Они остаются в тени, а прожектор вдруг освещает комнату Игоря и Эллы. На кровати в ночной рубашке сидит Элла, расчесывает волосы и ногой подкачивает детскую колясочку. Игорь с тихим ожесточением разворачивает раскладушку.
ИГОРЬ (свистящим шепотом). Всю свою сознательную жизнь веду борьбу с этим предметом. Когда же у меня будет своя постель?
ЭЛЛА. Когда поумнеешь, тогда и будет.
ИГОРЬ. Значит, никогда. (Снимает брюки, садится на раскладушку и молча начинает имитировать движения джазиста, отрываясь от трубы, шепчет.) Майлз Дэвис. Импровизация в миноре.
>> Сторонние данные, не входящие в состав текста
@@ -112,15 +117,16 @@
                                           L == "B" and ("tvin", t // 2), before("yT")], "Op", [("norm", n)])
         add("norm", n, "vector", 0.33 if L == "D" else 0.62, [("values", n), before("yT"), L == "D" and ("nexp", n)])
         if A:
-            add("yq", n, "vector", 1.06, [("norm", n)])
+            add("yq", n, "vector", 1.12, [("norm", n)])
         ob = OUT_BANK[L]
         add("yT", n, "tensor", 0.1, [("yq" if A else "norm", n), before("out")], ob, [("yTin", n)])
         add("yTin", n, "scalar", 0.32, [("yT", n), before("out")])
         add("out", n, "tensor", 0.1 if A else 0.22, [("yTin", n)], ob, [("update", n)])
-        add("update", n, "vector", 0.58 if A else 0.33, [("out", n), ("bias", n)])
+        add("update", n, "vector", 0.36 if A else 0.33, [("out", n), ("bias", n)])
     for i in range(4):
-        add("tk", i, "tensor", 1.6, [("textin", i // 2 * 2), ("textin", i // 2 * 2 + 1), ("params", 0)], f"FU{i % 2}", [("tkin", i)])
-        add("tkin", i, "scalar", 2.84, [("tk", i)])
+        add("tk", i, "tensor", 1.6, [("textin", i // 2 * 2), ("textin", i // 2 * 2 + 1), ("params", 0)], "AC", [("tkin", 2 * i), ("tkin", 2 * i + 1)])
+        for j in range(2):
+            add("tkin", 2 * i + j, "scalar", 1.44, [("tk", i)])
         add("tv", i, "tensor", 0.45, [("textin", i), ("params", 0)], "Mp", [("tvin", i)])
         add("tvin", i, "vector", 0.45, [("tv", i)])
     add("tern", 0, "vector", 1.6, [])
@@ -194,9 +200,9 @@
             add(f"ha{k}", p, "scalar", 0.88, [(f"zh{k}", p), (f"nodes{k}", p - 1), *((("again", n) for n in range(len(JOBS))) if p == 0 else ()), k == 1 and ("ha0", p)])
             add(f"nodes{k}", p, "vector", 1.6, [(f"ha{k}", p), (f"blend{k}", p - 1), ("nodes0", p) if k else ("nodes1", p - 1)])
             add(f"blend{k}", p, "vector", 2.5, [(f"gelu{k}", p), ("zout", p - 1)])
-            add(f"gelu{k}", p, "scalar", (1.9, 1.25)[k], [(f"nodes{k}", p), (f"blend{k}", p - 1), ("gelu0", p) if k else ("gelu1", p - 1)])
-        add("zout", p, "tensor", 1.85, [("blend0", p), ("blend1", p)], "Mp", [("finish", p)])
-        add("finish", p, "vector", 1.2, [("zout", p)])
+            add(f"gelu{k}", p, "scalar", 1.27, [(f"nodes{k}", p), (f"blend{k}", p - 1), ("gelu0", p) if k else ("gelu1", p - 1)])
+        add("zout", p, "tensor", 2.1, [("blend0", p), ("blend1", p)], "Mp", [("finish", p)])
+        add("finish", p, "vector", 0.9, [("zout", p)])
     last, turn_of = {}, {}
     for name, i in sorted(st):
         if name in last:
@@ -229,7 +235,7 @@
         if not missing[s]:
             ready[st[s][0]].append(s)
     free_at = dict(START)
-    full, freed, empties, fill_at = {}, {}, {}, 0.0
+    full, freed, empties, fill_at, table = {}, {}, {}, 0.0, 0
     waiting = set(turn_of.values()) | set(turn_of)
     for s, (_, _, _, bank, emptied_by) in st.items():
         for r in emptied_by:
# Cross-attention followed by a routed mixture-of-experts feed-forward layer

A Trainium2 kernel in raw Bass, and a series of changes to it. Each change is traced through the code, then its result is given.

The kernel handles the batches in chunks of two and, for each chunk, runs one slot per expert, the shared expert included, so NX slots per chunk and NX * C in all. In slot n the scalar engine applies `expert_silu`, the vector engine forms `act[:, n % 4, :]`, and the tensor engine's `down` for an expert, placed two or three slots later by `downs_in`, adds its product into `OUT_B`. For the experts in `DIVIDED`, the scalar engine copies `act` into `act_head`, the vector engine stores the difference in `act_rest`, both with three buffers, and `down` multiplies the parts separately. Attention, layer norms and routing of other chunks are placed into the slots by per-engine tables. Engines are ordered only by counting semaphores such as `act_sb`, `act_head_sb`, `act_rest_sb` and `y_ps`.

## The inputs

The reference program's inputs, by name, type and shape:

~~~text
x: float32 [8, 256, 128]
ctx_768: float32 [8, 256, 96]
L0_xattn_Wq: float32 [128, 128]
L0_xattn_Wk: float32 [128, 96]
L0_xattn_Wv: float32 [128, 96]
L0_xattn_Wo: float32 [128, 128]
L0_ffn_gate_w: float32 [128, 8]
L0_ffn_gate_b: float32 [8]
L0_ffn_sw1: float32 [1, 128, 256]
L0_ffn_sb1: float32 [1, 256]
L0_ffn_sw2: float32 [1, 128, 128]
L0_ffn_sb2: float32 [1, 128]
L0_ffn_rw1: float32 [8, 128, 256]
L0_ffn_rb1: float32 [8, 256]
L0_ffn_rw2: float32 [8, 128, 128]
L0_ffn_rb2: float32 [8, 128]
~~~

ЭЛЛА. Ложись. Проспишь на завод.
ИГОРЬ. Ты забыла? Завтра я в вечернюю.
ЭЛЛА. Тогда пойдешь утром в молочную кухню.
ИГОРЬ (со вздохом откладывает трубу, гасит свет). Эх, какая лажа…
В темноте начинает пищать ребенок. Фигура Эллы в белой длинной рубашке маячит возле кроватки.
ЭЛЛА (поет). Засыпай, мой милый чудный бэби, исчезай, печали след…
Игорь, импровизируя, подпевает ей, ребенок затихает. Элла ложится.
ИГОРЬ (шепчет). Элка, помнишь, как мы встретились с тобой в «Шестиграннике»? Я солировал и вдруг увидел, что ты стоишь прямо возле эстрады и смотришь на меня и отказываешь всем чувакам. И в тот же год мы поехали с тобой на юг, на халтуру. Помнишь, как было на юге?